The movie is taken from Mark Rascovich's novel of the same name, and Rascovich drew heavily on the obsessed Captain Ahab from
Moby-Dick for his story.
But we don't
see the tension that's supposed to be draining the crew except in a very few instances towards the end when it needs to be there for the story. James MacArthur especially, as a young ensign that Finlander rides hard in order to help shape him as an officer, exhibits no particular signs of stress until late in the story. We're just
told the crew is stressed instead of shown it, which is one of the least effective storytelling choices for writers as well as moviemakers.

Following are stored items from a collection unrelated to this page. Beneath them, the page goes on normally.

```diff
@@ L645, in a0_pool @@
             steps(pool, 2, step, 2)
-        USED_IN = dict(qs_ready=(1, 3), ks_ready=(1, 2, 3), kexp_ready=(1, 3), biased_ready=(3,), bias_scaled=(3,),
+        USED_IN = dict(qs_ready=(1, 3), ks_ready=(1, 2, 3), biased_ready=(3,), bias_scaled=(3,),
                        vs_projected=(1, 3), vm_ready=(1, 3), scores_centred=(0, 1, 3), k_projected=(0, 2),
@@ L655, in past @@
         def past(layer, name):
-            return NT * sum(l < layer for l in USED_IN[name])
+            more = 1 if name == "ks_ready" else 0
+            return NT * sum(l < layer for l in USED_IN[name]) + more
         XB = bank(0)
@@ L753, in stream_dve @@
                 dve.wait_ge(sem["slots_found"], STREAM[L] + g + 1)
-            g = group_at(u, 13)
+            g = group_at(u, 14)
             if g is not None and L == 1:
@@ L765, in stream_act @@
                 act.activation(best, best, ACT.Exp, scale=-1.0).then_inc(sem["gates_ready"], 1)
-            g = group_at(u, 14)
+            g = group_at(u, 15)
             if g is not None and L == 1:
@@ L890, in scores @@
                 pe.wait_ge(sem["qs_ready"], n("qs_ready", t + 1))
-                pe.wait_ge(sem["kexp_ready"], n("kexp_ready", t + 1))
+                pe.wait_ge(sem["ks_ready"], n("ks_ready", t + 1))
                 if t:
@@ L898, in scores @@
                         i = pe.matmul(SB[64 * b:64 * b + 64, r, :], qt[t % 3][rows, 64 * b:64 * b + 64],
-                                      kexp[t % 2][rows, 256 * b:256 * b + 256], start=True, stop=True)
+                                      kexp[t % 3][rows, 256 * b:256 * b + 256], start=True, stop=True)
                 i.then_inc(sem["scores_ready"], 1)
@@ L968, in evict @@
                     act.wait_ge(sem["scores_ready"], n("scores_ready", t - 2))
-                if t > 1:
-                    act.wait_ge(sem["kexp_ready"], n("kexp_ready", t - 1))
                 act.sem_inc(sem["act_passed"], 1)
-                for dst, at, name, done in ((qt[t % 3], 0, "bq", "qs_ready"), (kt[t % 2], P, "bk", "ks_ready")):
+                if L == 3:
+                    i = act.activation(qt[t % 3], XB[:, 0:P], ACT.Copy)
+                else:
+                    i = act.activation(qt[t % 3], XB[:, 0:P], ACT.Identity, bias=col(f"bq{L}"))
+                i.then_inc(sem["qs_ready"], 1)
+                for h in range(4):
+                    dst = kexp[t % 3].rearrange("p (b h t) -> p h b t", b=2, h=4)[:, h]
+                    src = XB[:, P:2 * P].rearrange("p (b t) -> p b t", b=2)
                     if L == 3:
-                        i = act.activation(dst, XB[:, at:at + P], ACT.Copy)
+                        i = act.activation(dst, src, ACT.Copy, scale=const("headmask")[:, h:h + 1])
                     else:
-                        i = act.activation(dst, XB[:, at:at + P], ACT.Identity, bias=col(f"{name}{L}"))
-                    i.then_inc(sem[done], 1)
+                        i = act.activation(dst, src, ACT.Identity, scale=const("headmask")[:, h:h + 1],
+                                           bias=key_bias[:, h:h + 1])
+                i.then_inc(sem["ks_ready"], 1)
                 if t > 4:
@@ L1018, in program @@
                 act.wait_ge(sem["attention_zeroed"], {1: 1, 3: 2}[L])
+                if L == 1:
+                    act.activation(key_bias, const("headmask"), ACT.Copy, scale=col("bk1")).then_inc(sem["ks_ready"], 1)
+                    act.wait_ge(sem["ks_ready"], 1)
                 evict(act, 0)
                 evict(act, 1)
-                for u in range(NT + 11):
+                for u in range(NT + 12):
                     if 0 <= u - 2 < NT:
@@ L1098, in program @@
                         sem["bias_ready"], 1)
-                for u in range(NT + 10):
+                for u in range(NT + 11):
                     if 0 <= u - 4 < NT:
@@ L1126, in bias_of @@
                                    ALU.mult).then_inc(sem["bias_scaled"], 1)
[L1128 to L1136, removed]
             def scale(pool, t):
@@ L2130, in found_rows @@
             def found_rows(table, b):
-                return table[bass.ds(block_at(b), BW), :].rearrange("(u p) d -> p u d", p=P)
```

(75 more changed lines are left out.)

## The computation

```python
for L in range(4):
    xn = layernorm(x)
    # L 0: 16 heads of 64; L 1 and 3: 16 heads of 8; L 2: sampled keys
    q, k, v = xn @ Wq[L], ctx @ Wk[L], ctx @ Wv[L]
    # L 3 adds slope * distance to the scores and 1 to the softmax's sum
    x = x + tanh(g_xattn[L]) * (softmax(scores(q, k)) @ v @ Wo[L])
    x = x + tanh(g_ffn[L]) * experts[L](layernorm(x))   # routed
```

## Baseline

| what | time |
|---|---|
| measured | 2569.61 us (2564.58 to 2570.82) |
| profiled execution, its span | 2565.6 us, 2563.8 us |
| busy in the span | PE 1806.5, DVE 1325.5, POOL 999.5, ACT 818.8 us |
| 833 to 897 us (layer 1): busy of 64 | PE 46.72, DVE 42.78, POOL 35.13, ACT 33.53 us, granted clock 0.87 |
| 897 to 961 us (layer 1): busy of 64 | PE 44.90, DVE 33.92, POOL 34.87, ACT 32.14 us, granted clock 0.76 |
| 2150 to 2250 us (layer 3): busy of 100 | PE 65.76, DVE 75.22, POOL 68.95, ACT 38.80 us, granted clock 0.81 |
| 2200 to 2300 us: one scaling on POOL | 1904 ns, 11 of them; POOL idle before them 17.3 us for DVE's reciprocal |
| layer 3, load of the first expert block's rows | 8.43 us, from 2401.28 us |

Other movies have explored similar themes more effectively and with a much more developed sense of suspense and tension.
Crimson Tide pitted Denzel Washington and Gene Hackman against each other in a similar crisis situation,
Bedford might have benefited by making Poitier an officer on Finlander's crew who had some notion of reining in his increasingly obsessive captain. As it is,
The Bedford Incident is a showcase of some good performances, a little bit of submarine-hunting tension, some slice-of-life work aboard a US Navy ship (as well as some wildly improbable elements too) that doesn't manage to add up to the sum of its parts.